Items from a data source
▼

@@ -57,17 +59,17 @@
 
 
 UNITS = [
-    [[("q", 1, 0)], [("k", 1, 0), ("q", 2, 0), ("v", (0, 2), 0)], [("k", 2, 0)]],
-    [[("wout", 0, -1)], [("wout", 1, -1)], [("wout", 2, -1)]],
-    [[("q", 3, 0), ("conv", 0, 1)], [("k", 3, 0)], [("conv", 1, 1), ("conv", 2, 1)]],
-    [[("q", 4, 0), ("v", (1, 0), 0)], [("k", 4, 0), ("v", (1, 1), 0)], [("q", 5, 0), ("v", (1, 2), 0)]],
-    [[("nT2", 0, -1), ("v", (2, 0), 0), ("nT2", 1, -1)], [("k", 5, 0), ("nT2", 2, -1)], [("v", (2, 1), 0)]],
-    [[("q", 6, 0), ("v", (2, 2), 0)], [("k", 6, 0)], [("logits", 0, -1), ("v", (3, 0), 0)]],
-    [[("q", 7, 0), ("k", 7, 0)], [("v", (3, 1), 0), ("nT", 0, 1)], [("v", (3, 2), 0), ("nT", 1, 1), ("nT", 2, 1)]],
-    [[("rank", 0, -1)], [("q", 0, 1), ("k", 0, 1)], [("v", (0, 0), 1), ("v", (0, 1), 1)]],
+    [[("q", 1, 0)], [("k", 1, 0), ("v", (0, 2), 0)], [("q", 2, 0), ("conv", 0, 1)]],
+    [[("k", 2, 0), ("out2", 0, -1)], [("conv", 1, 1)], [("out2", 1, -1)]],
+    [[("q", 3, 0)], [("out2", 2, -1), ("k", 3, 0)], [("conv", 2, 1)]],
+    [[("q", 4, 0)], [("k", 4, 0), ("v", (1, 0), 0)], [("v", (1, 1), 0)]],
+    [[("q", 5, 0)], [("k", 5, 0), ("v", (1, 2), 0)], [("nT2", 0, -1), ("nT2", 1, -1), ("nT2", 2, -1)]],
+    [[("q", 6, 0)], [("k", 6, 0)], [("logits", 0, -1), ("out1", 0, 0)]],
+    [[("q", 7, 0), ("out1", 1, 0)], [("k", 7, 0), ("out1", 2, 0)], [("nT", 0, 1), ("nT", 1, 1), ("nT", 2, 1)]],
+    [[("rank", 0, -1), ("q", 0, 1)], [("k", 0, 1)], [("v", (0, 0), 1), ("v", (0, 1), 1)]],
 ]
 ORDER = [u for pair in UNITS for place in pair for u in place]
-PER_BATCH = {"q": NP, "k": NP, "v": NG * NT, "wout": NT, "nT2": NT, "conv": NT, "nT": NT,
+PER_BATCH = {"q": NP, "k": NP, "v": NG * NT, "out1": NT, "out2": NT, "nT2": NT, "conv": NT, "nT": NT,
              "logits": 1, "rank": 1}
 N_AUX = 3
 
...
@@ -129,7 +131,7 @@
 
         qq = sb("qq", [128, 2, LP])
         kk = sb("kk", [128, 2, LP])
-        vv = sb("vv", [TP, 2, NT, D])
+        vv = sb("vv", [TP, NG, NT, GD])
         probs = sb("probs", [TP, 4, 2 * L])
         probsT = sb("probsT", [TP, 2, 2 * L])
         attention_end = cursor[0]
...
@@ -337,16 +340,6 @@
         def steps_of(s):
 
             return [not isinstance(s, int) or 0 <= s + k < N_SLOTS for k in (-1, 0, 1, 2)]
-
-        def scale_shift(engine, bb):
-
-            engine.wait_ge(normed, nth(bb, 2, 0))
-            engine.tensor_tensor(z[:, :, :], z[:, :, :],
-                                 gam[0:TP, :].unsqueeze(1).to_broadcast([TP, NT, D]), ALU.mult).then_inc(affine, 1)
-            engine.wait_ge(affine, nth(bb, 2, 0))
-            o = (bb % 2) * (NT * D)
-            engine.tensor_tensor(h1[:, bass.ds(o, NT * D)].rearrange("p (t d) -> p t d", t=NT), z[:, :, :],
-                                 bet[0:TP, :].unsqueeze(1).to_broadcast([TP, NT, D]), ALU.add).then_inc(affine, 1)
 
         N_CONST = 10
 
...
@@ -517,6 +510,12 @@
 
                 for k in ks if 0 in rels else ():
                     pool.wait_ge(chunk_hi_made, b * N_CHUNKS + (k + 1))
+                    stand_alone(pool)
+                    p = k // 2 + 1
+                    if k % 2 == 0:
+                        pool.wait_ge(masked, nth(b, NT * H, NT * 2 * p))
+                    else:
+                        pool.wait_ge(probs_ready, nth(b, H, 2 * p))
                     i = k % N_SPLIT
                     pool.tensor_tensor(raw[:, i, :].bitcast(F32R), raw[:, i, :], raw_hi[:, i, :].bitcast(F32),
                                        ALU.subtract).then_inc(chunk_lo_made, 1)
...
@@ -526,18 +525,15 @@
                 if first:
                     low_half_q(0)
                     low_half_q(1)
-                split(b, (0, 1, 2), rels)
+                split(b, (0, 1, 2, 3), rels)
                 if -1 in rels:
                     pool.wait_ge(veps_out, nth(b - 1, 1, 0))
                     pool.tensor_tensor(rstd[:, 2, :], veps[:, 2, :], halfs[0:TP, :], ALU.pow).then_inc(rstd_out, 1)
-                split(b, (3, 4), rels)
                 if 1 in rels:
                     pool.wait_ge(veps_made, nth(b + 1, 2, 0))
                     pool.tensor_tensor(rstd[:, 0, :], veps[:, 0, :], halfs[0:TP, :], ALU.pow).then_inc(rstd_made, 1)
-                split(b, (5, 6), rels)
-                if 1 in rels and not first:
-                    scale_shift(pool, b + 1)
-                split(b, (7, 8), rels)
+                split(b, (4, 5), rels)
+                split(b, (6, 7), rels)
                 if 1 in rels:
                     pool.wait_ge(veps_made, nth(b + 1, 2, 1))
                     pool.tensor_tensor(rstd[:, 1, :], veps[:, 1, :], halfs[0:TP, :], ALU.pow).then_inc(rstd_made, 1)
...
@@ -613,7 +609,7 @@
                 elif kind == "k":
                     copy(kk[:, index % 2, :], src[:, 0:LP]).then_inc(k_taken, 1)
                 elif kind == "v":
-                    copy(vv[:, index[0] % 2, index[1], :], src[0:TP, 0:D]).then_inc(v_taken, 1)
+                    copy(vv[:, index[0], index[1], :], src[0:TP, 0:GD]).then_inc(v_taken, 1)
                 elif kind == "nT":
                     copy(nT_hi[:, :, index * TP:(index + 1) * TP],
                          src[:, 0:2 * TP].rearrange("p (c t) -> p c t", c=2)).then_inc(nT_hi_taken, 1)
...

▲
▼

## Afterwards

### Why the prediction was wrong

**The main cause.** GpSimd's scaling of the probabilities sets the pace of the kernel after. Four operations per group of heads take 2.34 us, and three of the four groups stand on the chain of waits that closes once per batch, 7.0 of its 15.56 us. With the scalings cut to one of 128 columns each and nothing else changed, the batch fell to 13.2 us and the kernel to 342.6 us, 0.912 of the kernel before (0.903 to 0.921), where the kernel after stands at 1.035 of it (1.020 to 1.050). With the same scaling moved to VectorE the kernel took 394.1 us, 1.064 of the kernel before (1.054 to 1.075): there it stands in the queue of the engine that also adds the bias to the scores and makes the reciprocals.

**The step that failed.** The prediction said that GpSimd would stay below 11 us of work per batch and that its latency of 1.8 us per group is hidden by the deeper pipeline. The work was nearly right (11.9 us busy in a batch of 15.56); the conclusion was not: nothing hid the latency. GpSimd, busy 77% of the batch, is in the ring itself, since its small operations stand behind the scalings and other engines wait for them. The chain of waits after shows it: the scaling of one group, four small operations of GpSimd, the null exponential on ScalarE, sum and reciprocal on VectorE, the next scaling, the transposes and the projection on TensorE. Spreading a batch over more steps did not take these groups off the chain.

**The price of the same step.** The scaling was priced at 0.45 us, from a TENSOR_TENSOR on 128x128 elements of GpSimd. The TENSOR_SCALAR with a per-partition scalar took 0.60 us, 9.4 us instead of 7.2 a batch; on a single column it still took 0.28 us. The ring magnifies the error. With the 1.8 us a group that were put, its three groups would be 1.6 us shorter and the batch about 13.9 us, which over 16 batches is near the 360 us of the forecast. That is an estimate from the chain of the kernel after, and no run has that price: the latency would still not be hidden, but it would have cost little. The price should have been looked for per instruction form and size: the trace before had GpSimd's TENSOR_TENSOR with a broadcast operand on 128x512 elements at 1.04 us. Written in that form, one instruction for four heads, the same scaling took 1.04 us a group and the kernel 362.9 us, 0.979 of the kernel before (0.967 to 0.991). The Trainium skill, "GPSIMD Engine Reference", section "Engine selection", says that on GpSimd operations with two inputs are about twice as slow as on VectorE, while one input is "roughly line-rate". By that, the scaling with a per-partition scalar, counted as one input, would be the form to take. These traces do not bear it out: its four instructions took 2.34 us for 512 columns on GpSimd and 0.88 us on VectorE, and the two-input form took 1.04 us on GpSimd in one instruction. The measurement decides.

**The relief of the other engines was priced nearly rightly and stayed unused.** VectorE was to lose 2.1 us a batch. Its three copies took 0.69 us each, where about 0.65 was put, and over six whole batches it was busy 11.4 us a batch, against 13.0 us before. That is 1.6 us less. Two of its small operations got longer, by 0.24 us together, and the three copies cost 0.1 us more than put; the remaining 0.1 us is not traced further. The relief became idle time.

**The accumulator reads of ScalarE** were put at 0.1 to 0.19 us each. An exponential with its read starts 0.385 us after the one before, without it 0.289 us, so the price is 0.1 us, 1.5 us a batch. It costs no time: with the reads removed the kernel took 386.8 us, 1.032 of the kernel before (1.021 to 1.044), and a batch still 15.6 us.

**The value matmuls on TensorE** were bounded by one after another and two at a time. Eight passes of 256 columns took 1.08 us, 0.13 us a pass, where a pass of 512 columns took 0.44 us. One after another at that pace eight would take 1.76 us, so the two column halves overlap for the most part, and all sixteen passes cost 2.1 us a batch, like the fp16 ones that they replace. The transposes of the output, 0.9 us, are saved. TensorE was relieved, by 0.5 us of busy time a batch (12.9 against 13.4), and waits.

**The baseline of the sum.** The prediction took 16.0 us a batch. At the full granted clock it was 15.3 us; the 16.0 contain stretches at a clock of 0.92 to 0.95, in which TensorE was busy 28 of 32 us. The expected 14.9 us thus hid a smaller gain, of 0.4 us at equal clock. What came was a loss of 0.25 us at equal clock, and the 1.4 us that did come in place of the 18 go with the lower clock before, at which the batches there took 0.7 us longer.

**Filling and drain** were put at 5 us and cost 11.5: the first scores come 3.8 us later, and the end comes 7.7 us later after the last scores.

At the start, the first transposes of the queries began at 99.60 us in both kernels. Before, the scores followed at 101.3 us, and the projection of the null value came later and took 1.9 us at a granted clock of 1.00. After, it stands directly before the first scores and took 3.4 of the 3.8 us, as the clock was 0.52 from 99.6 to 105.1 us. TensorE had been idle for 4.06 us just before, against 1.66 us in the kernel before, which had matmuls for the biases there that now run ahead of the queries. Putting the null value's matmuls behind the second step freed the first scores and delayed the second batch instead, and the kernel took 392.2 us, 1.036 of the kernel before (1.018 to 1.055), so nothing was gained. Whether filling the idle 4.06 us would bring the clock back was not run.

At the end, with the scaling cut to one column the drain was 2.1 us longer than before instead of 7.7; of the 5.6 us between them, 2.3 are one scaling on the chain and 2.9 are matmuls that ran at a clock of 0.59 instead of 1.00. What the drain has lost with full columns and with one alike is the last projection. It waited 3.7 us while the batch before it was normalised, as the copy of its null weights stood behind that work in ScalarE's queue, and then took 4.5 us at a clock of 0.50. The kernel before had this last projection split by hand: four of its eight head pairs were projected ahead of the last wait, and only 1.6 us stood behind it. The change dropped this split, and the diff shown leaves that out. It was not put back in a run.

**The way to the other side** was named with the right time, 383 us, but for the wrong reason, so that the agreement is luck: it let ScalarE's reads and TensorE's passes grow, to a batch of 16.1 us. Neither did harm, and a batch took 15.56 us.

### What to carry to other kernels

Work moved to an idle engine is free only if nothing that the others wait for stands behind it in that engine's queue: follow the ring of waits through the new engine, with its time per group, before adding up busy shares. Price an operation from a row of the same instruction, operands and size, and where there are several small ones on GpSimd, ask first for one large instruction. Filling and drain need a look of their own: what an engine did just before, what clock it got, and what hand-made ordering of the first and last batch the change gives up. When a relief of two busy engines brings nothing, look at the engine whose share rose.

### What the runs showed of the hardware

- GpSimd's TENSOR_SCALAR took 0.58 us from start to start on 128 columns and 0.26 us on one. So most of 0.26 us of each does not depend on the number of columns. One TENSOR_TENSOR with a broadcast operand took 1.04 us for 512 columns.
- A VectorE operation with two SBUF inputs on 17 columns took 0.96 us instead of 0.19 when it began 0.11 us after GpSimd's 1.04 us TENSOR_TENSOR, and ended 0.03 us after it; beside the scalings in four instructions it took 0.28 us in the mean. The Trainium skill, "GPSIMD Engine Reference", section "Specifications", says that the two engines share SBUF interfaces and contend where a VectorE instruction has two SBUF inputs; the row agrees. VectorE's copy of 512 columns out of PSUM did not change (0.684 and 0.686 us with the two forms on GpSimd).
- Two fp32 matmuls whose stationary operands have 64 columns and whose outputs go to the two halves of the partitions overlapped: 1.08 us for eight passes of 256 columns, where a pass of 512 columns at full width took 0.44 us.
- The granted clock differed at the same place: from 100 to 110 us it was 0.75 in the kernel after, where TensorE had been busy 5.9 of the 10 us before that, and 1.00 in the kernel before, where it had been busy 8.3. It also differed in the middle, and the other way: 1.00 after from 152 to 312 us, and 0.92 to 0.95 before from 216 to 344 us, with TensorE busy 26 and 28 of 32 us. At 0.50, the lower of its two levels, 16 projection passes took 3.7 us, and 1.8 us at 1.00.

▲

▶ What to work on
Copy out, from the data above, each line where the string "kernels" is present.

▶ Output for this exercise
At the start, the first transposes of the queries began at 99.60 us in both kernels. Before, the scores followed at 101.3 us, and the projection of the null value came later and took 1.9 us at a granted clock of 1.00. After, it stands directly before the first scores and took 3.4 of the 3.8 us, as the clock was 0.52 from 99.6 to 105.1 us. TensorE had been idle for 4.06 us just before, against 1.66 us in the kernel before, which had matmuls for the biases there that now run ahead of the queries. Putting the null value's matmuls behind the second step freed the first scores and delayed the second batch instead, and the kernel took 392.2 us, 1.036 of the kernel before (1.018 to 1.055), so nothing was gained. Whether filling the idle 4.06 us would bring the clock back was not run.
### What to carry to other kernels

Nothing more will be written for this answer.